In the records that follow, find each line with the word "outer" and copy it.
******************************
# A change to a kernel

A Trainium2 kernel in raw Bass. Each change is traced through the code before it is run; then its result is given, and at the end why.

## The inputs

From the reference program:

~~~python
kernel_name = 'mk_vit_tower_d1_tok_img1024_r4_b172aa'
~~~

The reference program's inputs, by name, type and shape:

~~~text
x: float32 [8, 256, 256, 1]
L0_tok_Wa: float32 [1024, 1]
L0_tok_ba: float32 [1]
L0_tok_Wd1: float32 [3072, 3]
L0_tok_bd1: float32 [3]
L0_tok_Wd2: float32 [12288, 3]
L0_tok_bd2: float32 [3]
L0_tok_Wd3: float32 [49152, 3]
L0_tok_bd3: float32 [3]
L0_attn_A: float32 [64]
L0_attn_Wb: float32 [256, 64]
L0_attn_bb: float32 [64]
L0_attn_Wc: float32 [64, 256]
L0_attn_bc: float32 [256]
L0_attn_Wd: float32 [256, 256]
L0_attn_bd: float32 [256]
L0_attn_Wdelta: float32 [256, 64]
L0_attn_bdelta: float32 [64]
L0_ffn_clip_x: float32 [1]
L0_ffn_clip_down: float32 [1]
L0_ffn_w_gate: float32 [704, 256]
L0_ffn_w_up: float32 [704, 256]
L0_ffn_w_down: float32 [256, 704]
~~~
******************************
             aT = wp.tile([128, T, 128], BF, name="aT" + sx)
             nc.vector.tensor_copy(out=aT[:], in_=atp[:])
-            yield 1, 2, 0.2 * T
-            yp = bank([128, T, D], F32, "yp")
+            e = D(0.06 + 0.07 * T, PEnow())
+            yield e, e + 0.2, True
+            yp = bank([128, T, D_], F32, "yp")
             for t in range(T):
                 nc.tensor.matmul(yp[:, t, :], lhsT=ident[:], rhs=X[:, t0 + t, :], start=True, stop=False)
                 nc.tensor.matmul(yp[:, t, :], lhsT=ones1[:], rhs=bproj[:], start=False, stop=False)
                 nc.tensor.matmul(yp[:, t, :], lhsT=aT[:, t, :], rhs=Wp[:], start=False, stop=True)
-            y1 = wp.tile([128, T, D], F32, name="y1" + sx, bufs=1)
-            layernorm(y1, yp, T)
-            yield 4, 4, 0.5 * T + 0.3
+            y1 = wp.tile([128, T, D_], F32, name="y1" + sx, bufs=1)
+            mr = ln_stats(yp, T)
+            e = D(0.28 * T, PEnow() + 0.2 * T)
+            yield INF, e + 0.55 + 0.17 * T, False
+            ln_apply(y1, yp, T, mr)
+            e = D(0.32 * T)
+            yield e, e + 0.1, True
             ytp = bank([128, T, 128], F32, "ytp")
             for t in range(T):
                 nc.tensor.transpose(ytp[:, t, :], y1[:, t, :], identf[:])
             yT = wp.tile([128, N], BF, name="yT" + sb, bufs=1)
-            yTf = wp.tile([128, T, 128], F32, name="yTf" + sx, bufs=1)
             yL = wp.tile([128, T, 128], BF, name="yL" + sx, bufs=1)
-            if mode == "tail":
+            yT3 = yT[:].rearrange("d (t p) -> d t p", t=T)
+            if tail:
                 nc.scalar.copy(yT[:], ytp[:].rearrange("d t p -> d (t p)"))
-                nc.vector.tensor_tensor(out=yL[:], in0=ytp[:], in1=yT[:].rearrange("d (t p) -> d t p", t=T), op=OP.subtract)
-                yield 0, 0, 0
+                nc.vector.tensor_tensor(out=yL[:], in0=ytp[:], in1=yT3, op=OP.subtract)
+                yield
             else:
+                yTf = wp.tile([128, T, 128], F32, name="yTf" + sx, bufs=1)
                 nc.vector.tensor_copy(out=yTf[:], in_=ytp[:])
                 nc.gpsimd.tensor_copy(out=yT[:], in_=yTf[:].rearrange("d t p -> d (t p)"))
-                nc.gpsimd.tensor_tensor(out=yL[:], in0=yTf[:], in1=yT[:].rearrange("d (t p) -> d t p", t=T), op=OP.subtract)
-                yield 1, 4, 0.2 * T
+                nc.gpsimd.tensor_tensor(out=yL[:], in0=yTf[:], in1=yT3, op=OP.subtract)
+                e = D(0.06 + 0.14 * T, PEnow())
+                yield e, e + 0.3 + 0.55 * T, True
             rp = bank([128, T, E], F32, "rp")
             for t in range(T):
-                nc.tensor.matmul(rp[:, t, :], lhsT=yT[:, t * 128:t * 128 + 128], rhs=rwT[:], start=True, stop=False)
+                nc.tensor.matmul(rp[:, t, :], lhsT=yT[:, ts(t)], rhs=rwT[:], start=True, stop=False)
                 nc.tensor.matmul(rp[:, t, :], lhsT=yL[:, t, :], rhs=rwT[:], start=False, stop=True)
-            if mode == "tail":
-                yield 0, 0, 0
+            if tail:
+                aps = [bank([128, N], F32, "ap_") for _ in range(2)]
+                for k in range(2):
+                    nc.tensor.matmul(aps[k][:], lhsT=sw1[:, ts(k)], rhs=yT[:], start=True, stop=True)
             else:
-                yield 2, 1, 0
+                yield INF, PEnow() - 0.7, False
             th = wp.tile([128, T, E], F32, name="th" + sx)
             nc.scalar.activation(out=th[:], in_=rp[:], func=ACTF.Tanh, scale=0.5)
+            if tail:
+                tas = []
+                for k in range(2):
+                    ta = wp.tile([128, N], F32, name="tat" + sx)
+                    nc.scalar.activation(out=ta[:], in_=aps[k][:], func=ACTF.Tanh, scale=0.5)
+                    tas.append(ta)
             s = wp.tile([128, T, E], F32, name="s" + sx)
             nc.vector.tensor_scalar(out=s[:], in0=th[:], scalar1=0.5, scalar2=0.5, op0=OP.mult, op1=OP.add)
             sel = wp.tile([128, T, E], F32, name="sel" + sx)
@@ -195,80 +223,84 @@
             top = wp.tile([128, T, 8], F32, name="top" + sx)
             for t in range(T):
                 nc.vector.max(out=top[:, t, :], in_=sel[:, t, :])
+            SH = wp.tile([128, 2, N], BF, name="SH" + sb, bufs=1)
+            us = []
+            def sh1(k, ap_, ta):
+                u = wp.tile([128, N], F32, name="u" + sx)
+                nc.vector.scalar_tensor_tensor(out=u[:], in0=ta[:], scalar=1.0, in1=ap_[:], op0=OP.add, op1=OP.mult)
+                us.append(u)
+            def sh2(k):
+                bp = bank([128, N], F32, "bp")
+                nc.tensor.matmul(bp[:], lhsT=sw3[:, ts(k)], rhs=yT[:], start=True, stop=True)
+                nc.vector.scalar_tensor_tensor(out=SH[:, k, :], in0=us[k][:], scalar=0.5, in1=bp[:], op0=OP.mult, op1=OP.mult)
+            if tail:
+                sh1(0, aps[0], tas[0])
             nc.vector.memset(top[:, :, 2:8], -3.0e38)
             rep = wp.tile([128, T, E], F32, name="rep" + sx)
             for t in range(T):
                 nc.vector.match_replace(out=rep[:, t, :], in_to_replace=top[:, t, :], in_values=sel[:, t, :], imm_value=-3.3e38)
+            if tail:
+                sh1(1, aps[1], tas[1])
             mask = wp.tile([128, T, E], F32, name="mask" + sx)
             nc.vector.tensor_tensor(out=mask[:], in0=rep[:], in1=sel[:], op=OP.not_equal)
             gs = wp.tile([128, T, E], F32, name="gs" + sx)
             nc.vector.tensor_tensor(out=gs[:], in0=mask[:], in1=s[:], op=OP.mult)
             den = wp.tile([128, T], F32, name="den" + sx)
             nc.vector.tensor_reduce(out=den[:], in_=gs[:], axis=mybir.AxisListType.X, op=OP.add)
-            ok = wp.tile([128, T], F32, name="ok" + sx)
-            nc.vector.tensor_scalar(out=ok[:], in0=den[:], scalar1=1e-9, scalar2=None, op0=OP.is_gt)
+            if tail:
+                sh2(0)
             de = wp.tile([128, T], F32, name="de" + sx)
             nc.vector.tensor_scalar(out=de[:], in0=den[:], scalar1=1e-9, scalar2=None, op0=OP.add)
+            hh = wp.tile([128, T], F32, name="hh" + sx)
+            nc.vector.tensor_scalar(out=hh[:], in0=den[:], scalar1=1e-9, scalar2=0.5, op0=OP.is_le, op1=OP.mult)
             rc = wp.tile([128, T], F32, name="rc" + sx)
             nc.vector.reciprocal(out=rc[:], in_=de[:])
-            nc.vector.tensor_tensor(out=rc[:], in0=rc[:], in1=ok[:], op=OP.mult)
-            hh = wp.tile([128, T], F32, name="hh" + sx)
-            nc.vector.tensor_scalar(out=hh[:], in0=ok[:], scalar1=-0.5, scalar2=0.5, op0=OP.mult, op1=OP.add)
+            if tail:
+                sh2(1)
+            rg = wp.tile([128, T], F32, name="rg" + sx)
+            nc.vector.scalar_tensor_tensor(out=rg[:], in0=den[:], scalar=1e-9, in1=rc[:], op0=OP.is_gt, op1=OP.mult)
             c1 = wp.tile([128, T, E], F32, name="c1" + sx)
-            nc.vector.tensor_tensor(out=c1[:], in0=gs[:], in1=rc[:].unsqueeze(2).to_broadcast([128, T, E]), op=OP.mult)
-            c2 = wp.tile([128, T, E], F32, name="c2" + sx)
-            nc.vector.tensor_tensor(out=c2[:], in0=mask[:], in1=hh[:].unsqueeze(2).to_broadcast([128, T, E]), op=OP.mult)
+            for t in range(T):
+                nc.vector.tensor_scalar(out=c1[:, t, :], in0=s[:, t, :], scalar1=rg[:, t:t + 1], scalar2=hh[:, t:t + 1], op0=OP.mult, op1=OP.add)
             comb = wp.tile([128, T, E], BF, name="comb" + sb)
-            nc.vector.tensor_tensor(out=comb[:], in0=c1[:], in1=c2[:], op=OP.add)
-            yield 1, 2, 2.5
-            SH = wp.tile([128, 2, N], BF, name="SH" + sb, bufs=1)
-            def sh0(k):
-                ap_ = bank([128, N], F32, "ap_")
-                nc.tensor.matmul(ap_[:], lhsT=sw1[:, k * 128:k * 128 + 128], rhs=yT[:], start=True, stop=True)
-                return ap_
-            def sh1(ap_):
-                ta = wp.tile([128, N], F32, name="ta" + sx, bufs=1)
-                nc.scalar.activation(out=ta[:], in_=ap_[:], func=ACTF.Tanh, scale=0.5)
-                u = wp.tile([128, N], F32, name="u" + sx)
******************************
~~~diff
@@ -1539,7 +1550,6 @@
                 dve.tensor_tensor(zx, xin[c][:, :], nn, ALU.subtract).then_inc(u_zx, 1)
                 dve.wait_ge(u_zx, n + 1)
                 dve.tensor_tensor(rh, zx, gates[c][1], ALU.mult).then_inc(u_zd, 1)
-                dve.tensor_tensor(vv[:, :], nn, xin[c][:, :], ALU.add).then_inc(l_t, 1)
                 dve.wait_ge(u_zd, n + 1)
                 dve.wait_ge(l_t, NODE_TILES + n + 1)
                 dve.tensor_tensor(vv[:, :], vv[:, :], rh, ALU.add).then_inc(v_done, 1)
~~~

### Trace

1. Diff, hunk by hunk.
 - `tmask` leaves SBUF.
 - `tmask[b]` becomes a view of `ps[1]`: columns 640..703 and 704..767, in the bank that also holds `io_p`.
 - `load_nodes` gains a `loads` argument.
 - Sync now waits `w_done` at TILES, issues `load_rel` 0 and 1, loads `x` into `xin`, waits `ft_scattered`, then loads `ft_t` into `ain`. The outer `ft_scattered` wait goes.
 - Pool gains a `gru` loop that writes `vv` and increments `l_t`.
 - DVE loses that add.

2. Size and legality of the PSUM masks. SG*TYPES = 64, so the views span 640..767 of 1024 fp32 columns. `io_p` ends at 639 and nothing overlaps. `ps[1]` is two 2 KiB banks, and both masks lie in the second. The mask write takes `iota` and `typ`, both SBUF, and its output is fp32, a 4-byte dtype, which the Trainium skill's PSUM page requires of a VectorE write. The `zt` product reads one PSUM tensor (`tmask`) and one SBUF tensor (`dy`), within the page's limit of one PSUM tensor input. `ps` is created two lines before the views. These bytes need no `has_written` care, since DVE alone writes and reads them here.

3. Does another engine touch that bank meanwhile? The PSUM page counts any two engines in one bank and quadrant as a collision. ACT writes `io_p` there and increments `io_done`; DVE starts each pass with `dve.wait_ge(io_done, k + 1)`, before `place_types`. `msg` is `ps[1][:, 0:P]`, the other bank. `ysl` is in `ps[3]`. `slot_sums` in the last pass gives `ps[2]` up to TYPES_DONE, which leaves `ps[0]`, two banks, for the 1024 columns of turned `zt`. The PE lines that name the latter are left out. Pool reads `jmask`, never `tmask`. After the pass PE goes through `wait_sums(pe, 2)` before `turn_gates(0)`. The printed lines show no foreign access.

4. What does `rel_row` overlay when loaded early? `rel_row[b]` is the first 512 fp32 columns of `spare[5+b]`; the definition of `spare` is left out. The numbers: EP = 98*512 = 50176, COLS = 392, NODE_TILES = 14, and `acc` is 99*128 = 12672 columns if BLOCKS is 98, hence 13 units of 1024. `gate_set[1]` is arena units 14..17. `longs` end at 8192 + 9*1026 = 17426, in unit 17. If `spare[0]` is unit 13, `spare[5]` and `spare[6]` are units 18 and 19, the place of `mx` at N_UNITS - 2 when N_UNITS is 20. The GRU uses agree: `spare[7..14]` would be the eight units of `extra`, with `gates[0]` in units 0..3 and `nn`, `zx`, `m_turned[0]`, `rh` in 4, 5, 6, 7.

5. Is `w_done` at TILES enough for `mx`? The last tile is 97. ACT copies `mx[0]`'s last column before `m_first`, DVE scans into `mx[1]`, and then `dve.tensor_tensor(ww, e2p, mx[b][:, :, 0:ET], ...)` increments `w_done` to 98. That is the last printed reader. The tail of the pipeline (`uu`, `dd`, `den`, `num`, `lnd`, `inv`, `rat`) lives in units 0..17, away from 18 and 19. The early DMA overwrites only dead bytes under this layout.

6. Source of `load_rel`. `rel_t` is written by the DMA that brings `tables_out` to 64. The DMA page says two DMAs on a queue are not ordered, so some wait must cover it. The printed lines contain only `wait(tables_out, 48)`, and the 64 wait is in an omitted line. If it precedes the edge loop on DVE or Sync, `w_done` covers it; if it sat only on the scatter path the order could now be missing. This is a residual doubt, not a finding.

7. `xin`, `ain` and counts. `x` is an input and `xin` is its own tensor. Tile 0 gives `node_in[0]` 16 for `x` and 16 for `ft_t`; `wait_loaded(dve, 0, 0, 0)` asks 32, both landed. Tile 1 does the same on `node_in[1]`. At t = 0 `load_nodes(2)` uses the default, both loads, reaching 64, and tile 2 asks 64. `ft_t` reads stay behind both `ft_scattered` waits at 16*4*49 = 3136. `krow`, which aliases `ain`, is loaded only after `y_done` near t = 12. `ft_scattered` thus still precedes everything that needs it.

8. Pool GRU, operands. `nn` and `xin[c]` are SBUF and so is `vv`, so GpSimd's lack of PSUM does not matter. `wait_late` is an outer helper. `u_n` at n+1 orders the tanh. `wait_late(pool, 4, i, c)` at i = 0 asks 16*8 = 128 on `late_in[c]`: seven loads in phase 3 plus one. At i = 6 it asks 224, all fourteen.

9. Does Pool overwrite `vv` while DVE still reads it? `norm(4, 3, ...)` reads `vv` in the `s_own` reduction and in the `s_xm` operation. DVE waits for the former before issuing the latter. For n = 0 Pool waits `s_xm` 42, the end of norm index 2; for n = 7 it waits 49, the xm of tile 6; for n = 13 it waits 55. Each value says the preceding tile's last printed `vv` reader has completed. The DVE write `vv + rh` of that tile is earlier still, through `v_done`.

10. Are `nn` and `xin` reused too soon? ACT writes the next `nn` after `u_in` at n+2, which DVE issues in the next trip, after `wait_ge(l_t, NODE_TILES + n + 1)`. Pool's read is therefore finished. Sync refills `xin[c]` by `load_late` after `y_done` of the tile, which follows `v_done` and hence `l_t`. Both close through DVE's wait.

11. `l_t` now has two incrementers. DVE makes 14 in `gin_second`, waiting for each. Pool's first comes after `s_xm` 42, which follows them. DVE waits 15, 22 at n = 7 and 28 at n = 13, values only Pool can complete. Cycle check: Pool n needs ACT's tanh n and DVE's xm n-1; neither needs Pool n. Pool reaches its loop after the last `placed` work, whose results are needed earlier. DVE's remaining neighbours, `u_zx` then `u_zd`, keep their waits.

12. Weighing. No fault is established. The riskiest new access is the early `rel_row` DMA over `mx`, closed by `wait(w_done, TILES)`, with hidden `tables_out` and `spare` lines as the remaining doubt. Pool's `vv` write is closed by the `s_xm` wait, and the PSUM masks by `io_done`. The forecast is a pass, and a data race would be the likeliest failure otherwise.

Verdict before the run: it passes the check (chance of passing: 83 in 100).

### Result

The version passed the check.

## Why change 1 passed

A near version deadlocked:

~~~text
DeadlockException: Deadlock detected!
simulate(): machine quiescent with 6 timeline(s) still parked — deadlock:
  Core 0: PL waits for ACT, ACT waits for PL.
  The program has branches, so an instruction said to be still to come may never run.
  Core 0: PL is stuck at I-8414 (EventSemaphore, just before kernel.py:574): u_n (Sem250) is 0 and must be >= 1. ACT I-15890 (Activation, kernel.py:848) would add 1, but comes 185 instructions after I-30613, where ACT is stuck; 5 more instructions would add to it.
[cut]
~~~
******************************
FINAL ANSWER |
 - Sync now waits `w_done` at TILES, issues `load_rel` 0 and 1, loads `x` into `xin`, waits `ft_scattered`, then loads `ft_t` into `ain`. The outer `ft_scattered` wait goes.
8. Pool GRU, operands. `nn` and `xin[c]` are SBUF and so is `vv`, so GpSimd's lack of PSUM does not matter. `wait_late` is an outer helper. `u_n` at n+1 orders the tanh. `wait_late(pool, 4, i, c)` at i = 0 asks 16*8 = 128 on `late_in[c]`: seven loads in phase 3 plus one. At i = 6 it asks 224, all fourteen.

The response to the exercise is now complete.